Unless u is a denormal, it is rounded according to the rounding mode \({\mathcal {R}}\) and the precision p of the data format f, producing a value \(r = \mathit {rnd}(u, {\mathcal {R}}, p)\). The returned value and the setting of exception flags are determined by the following case analysis. In all cases, the setting of a flag is understood to be contingent on the value of the corresponding trap enable bit, except in a certain case of underflow as noted below.

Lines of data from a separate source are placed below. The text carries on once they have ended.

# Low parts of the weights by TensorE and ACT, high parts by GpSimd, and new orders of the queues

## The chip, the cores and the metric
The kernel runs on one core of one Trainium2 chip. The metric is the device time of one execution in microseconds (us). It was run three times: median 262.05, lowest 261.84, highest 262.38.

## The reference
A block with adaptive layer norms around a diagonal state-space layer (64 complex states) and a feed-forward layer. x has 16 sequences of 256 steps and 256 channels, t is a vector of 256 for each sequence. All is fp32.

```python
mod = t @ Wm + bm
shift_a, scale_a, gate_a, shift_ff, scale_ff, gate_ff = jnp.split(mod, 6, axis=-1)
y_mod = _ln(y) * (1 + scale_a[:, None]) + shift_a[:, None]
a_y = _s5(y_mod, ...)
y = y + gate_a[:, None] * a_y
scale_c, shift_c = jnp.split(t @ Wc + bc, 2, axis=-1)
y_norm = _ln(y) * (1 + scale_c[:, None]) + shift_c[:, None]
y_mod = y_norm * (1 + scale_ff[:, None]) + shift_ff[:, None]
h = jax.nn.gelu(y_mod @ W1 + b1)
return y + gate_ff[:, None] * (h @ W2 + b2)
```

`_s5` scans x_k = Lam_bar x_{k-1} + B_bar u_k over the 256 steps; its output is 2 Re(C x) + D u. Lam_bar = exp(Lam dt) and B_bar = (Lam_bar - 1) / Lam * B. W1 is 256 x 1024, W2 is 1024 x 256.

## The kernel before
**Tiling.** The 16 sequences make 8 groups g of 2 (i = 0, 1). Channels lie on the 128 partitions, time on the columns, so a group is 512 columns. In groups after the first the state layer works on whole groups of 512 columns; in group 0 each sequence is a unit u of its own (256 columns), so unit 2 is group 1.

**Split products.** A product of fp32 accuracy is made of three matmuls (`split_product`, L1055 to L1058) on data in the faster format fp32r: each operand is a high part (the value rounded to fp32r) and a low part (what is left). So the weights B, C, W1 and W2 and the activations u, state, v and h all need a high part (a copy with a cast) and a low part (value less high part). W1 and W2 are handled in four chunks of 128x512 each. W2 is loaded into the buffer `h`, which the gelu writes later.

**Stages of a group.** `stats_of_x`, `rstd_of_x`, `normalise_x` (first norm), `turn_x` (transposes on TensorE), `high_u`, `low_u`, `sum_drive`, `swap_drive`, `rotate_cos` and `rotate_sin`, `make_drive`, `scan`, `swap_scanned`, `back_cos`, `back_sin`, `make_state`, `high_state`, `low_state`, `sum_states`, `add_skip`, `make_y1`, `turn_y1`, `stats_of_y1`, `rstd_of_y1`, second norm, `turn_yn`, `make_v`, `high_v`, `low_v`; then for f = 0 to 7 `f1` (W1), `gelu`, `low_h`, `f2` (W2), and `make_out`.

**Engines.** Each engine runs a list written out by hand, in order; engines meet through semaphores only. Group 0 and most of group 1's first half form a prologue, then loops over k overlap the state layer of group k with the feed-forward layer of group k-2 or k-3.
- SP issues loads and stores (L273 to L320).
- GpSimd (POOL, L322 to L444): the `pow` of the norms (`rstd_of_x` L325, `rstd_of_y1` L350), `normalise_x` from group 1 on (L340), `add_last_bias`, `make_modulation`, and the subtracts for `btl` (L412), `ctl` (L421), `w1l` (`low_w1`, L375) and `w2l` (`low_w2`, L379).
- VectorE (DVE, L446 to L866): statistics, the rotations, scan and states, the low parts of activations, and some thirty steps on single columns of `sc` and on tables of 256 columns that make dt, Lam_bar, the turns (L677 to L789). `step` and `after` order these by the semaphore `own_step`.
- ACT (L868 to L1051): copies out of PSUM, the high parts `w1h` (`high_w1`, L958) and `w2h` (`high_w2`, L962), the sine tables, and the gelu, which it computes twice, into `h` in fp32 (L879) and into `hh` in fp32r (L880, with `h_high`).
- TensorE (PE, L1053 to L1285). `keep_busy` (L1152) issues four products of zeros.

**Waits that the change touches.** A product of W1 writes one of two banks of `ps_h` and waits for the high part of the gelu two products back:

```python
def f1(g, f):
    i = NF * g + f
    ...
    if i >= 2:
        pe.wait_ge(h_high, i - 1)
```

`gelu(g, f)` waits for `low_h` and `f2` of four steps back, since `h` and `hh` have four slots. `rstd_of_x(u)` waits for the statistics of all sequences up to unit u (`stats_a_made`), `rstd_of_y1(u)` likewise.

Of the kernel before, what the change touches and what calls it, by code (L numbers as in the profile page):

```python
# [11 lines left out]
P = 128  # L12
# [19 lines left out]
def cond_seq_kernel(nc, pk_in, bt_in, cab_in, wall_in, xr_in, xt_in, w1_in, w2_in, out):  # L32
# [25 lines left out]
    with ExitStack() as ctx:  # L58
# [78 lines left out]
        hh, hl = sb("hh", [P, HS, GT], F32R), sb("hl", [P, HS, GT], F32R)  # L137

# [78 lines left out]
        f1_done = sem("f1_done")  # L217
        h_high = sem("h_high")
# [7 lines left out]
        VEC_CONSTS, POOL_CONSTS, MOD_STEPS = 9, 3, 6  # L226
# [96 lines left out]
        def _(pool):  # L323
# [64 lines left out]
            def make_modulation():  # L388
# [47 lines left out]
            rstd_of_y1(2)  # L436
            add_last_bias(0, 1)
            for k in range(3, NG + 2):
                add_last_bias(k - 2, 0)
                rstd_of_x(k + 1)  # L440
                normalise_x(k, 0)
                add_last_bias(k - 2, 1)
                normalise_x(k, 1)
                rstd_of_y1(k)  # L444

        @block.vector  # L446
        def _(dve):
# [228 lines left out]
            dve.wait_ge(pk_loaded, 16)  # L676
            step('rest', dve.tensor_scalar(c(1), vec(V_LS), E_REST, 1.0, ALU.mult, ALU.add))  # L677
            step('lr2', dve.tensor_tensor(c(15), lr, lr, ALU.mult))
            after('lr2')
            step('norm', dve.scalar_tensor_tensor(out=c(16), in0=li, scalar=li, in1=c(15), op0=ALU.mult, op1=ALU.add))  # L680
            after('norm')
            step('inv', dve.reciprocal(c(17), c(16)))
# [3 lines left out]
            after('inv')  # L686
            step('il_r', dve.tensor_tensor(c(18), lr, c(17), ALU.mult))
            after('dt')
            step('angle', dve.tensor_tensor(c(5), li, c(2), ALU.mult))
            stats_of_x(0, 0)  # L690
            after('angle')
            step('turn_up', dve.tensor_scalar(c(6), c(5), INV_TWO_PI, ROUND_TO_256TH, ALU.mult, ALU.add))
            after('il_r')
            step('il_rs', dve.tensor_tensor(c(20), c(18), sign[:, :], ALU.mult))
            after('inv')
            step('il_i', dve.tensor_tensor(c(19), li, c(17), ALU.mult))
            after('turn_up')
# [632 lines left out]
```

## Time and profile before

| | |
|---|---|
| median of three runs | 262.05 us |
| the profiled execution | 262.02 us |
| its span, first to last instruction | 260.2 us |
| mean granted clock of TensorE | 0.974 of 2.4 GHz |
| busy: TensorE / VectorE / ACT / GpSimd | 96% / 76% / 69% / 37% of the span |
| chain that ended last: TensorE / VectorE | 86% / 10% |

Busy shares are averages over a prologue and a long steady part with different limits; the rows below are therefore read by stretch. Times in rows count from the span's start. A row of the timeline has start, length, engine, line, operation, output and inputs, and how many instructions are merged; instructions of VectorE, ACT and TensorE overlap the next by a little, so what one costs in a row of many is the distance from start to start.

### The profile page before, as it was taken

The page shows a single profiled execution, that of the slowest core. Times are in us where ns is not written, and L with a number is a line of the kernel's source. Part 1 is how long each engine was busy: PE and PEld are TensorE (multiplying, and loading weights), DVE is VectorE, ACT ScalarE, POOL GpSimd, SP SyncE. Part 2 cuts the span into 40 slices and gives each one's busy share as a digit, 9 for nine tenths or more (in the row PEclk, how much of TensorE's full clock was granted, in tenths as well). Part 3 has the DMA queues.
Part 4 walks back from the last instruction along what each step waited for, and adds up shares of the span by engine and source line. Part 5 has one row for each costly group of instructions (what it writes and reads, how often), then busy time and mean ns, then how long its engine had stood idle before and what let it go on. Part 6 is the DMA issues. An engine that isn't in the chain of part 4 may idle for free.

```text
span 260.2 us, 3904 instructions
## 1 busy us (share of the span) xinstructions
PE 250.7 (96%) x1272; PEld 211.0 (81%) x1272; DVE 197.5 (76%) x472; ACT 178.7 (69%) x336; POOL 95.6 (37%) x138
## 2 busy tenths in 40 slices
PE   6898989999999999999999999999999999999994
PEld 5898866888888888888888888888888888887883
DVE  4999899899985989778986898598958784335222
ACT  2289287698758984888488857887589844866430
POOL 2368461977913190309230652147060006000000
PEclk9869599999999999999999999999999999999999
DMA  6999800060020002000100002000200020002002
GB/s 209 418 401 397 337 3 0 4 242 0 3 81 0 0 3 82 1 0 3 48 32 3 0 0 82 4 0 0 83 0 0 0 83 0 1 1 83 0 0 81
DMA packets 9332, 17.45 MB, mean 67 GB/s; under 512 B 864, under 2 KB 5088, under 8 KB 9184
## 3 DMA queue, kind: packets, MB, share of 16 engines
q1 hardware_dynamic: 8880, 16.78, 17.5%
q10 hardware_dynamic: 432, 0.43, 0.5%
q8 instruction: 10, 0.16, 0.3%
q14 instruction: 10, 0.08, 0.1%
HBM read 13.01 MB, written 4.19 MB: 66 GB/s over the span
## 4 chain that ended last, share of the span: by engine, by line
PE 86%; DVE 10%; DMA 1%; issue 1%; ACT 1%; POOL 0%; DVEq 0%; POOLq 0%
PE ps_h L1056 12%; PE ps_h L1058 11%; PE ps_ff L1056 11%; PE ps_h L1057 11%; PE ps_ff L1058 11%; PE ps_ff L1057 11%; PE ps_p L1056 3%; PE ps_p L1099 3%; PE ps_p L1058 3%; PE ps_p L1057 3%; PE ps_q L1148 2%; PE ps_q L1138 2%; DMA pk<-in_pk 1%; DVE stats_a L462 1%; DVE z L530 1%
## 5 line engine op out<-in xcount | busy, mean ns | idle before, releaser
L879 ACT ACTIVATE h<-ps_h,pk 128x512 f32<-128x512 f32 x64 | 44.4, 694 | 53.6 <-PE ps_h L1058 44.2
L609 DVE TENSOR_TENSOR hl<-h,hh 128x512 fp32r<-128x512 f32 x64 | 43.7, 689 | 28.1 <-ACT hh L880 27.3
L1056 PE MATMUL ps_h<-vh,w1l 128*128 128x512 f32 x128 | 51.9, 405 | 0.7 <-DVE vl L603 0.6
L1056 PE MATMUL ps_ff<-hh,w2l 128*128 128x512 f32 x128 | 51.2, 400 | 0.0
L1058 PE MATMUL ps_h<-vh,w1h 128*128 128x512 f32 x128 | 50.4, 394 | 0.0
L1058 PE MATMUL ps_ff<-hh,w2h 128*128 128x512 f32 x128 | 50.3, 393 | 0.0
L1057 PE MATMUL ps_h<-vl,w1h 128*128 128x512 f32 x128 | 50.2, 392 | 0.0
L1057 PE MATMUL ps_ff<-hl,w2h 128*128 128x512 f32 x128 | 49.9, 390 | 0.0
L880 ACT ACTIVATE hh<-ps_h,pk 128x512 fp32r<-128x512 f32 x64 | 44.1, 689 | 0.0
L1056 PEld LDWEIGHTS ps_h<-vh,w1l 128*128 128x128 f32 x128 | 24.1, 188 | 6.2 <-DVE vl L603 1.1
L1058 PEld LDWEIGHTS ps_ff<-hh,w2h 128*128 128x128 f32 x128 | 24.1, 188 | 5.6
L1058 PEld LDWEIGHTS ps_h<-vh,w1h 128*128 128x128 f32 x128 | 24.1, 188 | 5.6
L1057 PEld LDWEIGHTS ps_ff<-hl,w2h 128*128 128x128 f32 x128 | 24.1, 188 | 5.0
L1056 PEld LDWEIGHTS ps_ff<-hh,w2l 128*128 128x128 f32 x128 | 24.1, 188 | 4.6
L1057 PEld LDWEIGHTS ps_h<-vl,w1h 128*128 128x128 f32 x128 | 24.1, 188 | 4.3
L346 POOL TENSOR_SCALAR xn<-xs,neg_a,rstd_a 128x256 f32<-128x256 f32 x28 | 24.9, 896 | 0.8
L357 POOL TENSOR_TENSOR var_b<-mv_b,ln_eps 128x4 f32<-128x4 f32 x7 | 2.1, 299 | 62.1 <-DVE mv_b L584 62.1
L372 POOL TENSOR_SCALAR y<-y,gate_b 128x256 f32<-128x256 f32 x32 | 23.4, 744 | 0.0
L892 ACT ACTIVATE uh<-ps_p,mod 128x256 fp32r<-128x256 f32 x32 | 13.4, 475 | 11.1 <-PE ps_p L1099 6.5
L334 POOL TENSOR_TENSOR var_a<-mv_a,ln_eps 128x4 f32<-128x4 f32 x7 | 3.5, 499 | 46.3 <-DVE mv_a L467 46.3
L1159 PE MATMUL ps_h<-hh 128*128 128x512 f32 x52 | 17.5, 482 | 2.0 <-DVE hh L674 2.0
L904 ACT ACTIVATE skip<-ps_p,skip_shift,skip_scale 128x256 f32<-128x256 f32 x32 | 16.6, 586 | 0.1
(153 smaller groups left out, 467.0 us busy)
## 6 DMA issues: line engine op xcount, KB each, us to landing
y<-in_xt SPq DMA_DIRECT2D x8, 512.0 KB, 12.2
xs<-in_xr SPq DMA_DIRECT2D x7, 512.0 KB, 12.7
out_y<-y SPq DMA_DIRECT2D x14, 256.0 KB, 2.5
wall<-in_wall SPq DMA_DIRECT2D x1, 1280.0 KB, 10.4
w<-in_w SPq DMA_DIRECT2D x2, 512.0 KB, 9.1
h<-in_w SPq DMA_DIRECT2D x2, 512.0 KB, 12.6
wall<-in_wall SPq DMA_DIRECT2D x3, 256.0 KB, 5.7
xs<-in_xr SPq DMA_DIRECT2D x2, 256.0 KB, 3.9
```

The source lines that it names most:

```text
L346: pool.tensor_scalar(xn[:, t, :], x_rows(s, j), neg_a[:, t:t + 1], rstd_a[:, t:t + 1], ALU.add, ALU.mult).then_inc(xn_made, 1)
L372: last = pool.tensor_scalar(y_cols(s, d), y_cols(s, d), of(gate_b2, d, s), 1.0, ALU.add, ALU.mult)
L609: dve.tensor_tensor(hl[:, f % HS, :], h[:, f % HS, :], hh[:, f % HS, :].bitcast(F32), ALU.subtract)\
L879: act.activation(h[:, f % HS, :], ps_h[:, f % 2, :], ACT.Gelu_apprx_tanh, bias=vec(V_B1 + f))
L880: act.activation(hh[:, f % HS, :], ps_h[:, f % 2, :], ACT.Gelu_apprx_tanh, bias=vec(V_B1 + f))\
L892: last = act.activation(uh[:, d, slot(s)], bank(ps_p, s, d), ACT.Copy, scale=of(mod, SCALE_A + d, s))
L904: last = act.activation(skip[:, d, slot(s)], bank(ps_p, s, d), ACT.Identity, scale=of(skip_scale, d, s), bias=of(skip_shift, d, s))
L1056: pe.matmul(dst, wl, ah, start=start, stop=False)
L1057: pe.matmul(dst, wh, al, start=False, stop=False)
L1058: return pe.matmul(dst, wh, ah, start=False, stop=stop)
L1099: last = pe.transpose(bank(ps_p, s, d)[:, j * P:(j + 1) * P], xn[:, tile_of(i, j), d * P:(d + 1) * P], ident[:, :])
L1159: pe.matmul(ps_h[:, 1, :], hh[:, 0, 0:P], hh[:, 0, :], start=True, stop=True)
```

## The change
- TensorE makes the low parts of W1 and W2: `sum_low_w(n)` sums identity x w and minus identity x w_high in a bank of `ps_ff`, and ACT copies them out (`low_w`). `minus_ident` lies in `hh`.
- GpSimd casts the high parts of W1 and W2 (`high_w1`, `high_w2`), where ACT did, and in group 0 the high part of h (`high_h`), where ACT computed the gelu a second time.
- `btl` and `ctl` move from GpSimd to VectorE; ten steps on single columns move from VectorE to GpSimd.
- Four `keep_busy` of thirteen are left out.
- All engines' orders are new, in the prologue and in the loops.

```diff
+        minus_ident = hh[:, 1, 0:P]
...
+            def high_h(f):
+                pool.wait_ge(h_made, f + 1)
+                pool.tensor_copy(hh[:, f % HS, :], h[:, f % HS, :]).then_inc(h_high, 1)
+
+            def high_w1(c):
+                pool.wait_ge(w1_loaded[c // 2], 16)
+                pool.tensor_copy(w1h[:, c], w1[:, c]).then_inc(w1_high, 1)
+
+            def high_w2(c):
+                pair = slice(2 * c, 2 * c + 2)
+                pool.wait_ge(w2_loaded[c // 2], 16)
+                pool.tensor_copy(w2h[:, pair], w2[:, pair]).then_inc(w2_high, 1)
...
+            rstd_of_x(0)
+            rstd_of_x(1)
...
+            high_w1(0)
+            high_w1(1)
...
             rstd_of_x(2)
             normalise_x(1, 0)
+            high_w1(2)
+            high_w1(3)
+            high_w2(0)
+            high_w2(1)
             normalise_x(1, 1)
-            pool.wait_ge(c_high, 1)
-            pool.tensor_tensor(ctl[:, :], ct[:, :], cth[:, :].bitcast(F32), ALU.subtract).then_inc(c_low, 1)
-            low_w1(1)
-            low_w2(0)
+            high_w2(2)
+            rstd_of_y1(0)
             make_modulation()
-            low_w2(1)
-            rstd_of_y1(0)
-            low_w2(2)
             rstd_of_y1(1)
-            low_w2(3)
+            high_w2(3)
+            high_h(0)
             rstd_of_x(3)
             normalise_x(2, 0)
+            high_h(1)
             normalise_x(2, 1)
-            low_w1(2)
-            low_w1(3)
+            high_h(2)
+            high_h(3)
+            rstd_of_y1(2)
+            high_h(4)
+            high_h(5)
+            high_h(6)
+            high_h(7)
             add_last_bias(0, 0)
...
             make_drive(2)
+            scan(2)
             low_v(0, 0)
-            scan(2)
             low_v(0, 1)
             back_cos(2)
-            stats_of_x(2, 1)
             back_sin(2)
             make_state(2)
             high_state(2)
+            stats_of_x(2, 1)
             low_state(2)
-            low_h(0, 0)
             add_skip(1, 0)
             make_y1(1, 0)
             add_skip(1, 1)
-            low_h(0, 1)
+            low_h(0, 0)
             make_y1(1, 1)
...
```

  • Overflow (r is above the normal range of the target format, i.e., |r| > lpn(F)):

    In all cases, OFC and IXC are set. The result depends on \({\mathcal {R}}\) and the sign of r.

    If (a) \({\mathcal {R}} = \mathit {RNE}\), (b) \({\mathcal {R}} = \mathit {RUP}\) and r > 0, or (c) \({\mathcal {R}} = \mathit {RDN}\) and r < 0, then the final result is an infinity with the sign of r.

    Otherwise, the result is the encoding of the maximum normal value for the target format, ±lpn(F), with the sign of r.

  • Underflow, which is detected before rounding (u is below the normal range, i.e., 0 < |u| < spn(F)):

    If FZ = 1 and F is SP or DP, then UFC is set. (IXC is not set.) UFE is ignored in this case, and FZ is ignored if F is HP. The final result is a zero with the sign of u.

    If FZ = 0 or F is HP, then u is rounded to produce \(d = \mathit {drnd}(u, {\mathcal {R}}, F)\), which may be a denormal value, 0, or the smallest normal, ±spn(F). If d ≠ u, then both UFC and IXC are set; otherwise, neither flag is modified. The final result is the encoding of d, with the sign of u if d = 0.

  • Normal Case (u and r are both within the normal range):

    If r ≠ u, then IXC is set. The final result is the normal encoding of r.